On CentOS 5.2 I found out that the audit daemon will crash when put under heavy load with it's default settings. I was using the CIS Benchmarks to help lock down some machines and made some of the changes they suggest for auditd. After making the changes I ran one of the scripts to find files that did not belong to any user or group currently on the system. Here is that line.
for PART in $(grep -v '^#' /etc/fstab | awk '( $3 ~ "ext[23]" ) { print $2 }' ); do find $PART -xdev -nouser -o -nogroup -print ; done
About halfway through the find the auditd would die with these messages in the syslog:
auditd[6135]: Cannot allocate audit reply
auditd[6135]: Cannot allocate audit reply, exiting
auditd[6135]: Error receiving audit netlink packet (No buffer space available)
auditd[6135]: Error setting audit daemon pid (No buffer space available)

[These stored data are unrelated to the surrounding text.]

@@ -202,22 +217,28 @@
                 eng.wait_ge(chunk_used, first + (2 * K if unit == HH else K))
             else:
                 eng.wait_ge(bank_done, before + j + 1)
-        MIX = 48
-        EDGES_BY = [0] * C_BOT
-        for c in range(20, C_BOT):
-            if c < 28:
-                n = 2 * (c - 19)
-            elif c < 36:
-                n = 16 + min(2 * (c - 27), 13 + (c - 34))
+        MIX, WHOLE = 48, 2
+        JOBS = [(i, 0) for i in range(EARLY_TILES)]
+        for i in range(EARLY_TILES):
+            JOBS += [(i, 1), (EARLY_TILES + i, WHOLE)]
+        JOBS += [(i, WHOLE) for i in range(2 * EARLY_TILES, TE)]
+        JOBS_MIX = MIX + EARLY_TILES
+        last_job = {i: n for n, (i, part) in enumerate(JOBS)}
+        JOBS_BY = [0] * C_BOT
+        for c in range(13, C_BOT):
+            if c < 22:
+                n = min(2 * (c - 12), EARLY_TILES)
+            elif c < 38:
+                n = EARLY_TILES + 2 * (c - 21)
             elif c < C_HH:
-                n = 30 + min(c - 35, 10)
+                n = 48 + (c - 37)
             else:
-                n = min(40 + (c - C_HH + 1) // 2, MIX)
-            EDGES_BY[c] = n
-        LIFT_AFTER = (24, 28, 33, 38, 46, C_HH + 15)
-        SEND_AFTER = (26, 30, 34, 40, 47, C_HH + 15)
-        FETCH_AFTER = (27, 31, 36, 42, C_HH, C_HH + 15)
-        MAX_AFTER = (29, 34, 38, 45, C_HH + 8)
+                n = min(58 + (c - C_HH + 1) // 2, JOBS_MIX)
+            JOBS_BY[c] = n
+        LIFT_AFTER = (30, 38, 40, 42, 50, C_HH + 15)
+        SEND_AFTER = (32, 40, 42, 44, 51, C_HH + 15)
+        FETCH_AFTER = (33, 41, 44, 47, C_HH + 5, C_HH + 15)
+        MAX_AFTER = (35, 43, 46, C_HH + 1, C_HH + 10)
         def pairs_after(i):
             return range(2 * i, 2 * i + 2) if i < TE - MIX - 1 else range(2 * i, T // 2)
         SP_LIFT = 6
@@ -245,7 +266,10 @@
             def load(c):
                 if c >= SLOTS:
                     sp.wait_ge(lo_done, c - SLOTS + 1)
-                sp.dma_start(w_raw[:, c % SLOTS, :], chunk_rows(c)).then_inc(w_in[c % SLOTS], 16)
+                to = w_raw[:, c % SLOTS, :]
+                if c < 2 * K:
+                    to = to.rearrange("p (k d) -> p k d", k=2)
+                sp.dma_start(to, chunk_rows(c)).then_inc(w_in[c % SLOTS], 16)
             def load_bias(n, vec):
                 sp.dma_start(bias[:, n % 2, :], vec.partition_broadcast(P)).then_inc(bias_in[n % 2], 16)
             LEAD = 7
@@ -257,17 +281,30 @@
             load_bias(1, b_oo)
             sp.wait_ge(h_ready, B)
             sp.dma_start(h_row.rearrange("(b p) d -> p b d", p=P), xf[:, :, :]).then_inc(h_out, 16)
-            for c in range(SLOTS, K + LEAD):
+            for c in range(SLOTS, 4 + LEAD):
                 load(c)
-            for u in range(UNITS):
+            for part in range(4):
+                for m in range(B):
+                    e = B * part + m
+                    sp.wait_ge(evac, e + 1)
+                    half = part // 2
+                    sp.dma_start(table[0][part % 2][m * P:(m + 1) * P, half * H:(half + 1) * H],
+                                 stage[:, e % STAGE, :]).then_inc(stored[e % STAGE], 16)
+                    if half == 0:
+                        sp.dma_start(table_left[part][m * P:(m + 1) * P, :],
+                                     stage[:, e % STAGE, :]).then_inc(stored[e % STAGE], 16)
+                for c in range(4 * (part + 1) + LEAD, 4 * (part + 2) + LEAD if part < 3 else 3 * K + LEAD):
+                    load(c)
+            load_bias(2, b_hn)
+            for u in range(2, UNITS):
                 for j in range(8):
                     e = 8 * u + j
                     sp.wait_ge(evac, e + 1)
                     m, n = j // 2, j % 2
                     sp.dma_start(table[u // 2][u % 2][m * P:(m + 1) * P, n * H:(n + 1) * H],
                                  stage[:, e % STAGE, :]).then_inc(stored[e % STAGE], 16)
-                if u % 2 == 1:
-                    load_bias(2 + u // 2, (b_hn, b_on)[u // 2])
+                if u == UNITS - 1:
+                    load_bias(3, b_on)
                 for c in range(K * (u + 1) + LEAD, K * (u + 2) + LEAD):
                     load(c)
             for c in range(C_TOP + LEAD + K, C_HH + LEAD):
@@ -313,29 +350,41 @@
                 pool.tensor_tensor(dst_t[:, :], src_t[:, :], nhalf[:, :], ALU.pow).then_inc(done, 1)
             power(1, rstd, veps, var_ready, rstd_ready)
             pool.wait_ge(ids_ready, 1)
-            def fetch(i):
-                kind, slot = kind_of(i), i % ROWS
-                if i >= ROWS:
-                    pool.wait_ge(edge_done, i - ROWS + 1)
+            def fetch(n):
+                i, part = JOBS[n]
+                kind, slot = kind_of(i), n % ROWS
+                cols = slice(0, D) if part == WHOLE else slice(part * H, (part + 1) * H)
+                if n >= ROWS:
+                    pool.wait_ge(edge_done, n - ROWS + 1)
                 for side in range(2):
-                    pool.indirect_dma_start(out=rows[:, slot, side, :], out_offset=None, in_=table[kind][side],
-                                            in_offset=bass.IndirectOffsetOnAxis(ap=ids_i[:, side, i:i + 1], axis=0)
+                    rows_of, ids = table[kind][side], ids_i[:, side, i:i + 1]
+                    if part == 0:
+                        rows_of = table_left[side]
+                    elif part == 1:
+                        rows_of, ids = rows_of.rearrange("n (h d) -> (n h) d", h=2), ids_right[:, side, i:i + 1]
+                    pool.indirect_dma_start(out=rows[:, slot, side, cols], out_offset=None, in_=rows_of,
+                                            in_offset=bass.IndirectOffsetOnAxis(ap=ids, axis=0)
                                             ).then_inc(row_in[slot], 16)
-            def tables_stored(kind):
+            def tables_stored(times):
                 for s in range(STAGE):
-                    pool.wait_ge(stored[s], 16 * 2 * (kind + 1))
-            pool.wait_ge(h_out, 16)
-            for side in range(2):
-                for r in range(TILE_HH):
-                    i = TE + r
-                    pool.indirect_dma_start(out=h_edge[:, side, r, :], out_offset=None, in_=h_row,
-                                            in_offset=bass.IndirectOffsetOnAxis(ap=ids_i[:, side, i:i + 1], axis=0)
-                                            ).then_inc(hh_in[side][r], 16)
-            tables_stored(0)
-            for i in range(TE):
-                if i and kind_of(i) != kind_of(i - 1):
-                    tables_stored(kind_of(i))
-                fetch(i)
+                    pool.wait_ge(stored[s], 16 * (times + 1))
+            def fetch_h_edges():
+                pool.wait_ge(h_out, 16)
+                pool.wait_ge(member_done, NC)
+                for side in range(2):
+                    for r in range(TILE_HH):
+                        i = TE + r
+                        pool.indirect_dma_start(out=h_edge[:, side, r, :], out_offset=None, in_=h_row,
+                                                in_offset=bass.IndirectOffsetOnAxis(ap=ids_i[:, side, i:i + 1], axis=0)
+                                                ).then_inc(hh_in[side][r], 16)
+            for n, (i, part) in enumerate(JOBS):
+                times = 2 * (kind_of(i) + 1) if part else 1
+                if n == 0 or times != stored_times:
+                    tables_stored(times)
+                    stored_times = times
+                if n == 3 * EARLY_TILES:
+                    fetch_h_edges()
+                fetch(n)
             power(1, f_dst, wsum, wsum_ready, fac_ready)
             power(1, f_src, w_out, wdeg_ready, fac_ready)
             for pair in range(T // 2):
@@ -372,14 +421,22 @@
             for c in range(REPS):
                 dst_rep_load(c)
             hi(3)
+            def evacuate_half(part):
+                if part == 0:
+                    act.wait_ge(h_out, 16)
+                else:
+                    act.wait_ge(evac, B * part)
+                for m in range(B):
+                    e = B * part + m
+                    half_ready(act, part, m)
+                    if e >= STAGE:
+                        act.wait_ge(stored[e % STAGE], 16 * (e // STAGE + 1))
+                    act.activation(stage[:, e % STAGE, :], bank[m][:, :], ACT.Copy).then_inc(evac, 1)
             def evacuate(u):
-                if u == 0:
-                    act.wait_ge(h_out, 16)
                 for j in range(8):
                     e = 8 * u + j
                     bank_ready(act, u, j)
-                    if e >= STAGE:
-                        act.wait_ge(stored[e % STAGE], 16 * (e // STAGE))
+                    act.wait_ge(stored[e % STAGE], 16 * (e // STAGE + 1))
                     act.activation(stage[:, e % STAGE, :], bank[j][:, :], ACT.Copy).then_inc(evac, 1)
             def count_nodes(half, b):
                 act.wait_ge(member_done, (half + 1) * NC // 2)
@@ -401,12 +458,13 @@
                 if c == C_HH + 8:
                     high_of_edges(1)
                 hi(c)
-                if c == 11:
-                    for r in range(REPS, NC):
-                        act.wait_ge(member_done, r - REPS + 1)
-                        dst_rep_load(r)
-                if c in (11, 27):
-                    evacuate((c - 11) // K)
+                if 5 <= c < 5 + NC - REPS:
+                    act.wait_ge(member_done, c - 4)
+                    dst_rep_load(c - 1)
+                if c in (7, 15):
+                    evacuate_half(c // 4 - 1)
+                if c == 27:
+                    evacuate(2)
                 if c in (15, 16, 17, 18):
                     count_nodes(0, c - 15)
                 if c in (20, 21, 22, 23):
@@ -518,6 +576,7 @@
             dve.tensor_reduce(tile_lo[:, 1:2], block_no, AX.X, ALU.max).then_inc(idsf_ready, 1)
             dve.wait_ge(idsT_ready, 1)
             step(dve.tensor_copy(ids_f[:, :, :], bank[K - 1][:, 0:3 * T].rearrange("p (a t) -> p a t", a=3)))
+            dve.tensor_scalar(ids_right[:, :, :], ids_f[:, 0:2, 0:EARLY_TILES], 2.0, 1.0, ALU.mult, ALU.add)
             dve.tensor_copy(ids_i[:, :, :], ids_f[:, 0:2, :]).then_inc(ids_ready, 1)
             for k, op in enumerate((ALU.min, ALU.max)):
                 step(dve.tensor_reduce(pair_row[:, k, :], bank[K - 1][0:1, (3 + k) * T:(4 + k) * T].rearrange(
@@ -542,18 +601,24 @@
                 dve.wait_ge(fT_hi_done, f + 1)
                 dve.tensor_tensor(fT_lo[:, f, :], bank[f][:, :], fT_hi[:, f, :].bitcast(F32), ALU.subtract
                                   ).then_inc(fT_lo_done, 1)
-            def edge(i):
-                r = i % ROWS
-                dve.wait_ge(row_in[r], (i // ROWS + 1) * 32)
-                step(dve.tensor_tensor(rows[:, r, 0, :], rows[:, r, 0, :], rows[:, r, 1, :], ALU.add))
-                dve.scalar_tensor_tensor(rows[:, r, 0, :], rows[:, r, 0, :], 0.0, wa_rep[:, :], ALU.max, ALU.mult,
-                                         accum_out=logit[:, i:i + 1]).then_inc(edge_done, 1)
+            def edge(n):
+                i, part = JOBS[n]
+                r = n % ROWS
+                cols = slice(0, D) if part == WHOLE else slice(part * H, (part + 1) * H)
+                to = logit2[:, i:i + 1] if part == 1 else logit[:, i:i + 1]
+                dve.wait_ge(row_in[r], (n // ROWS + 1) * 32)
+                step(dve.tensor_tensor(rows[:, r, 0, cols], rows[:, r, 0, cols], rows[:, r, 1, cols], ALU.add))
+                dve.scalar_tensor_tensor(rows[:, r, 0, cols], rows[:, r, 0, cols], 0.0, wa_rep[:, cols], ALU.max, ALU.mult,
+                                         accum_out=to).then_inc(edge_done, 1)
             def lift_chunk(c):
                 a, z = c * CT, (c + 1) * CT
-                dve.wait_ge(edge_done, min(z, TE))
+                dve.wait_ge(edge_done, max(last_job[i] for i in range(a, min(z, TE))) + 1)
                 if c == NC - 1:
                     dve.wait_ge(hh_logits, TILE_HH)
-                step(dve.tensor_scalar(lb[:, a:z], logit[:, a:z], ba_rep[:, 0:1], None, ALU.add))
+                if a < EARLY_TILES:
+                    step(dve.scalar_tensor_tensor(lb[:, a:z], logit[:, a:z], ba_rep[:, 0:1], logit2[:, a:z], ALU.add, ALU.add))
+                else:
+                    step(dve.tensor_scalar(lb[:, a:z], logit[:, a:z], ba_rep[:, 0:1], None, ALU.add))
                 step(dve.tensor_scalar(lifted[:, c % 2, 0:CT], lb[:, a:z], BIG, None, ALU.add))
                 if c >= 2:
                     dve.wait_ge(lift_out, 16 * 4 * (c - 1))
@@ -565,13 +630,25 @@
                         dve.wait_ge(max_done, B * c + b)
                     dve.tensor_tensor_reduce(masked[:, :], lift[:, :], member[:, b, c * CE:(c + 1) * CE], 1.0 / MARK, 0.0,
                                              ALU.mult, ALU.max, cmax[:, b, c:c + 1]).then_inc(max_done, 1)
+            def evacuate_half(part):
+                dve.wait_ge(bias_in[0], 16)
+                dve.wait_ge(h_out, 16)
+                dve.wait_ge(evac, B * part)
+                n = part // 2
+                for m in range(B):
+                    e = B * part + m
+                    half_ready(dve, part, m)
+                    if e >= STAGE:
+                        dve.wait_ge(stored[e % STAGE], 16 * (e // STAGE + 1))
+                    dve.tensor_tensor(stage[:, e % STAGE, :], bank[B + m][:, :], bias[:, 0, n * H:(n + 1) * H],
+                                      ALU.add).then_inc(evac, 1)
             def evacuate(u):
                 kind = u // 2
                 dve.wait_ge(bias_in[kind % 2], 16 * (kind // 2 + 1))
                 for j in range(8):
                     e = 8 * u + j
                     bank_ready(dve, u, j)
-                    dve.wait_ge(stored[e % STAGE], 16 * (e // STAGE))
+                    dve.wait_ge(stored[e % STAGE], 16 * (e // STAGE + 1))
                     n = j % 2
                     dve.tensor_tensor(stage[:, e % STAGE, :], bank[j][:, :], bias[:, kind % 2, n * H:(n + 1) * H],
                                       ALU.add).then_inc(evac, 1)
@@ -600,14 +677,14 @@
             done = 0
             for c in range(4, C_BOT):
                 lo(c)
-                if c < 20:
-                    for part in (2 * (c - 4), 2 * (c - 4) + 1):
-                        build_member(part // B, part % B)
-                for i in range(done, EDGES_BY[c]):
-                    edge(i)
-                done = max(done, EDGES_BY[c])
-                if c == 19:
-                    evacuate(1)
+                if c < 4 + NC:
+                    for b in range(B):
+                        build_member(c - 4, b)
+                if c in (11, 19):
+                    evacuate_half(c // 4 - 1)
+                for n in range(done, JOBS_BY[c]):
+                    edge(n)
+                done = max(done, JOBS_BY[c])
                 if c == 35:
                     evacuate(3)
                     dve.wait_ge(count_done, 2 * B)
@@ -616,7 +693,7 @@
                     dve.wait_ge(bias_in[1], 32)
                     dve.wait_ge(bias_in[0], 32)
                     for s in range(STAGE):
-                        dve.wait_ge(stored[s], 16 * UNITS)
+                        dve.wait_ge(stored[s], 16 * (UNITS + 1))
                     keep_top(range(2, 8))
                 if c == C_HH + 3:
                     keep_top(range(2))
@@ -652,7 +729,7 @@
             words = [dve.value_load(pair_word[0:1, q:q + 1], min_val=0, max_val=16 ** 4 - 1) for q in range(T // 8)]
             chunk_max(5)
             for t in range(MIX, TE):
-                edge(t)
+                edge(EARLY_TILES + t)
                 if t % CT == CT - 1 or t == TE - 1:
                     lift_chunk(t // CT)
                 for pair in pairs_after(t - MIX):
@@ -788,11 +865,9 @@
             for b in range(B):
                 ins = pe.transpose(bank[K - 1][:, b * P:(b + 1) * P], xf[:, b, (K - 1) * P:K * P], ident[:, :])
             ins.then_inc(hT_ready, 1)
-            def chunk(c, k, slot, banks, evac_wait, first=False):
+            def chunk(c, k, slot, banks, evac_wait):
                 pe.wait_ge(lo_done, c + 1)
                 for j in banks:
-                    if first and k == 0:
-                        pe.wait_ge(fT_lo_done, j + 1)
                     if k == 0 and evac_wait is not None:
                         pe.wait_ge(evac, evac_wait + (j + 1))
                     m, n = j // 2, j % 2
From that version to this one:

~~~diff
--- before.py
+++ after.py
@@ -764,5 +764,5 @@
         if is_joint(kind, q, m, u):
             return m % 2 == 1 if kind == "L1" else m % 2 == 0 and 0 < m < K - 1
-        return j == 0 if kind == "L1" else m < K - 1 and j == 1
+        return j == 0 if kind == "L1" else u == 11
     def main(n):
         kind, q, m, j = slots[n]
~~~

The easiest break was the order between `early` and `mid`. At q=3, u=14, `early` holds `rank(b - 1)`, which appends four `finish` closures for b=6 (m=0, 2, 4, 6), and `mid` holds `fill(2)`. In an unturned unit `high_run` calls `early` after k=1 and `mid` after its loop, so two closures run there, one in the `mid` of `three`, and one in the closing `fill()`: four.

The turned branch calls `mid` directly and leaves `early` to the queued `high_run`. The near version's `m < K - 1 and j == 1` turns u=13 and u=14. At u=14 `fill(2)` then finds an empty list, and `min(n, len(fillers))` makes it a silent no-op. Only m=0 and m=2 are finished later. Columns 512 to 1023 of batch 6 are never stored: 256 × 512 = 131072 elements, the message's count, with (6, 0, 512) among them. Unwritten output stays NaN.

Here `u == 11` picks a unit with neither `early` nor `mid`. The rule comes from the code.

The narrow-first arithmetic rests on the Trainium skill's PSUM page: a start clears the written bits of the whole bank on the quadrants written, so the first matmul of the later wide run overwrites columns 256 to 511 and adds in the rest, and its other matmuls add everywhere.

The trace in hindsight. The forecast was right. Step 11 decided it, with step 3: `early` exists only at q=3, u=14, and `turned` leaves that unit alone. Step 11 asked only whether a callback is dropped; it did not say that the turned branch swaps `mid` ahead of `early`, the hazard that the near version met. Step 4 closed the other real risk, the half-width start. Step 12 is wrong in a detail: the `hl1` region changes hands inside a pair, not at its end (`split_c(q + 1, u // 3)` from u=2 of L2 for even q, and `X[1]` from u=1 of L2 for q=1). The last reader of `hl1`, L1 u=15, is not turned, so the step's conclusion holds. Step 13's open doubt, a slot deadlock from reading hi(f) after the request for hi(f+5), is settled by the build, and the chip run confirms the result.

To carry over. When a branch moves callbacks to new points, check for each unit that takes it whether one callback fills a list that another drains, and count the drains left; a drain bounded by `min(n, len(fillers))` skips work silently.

The netlink error was because of the messages going to a syslog server getting cut off. That still did not explain why it died in the first place. After much googling of the error I found nothing. The only time I saw this error was from the source code of the original program. You know it's bad when that's the only spot the error shows up in.
After reading the man pages a few times for auditctl and bumping up the buffers (-b) to a massive number nothing would keep it from crashing on the find. Finally I saw the -r setting which is for rate limiting the messages. The -r setting in audit.rules file will set the limit in messages/sec. If the rate is non-zero and is exceeded, the failure flag is consulted by the kernel for action. The failure action could be do nothing, print a message, or just panic. Default panic action is to print a message. The default setting for rate limit is 0 which means no limit. With no limit the find must have been killing auditd. Setting the limit to 21000 (-r 21000) in the /etc/audit/audit.rules fixed it.
Just a warning. I believe this will keep some things from logging when it hits it's rate limit. So if your environment must have all audit logs then this might not be for you. The rate of 21000 is what I found to be high enough on my system so it would not crash auditd. You should experiment with bumping the limit higher if you can.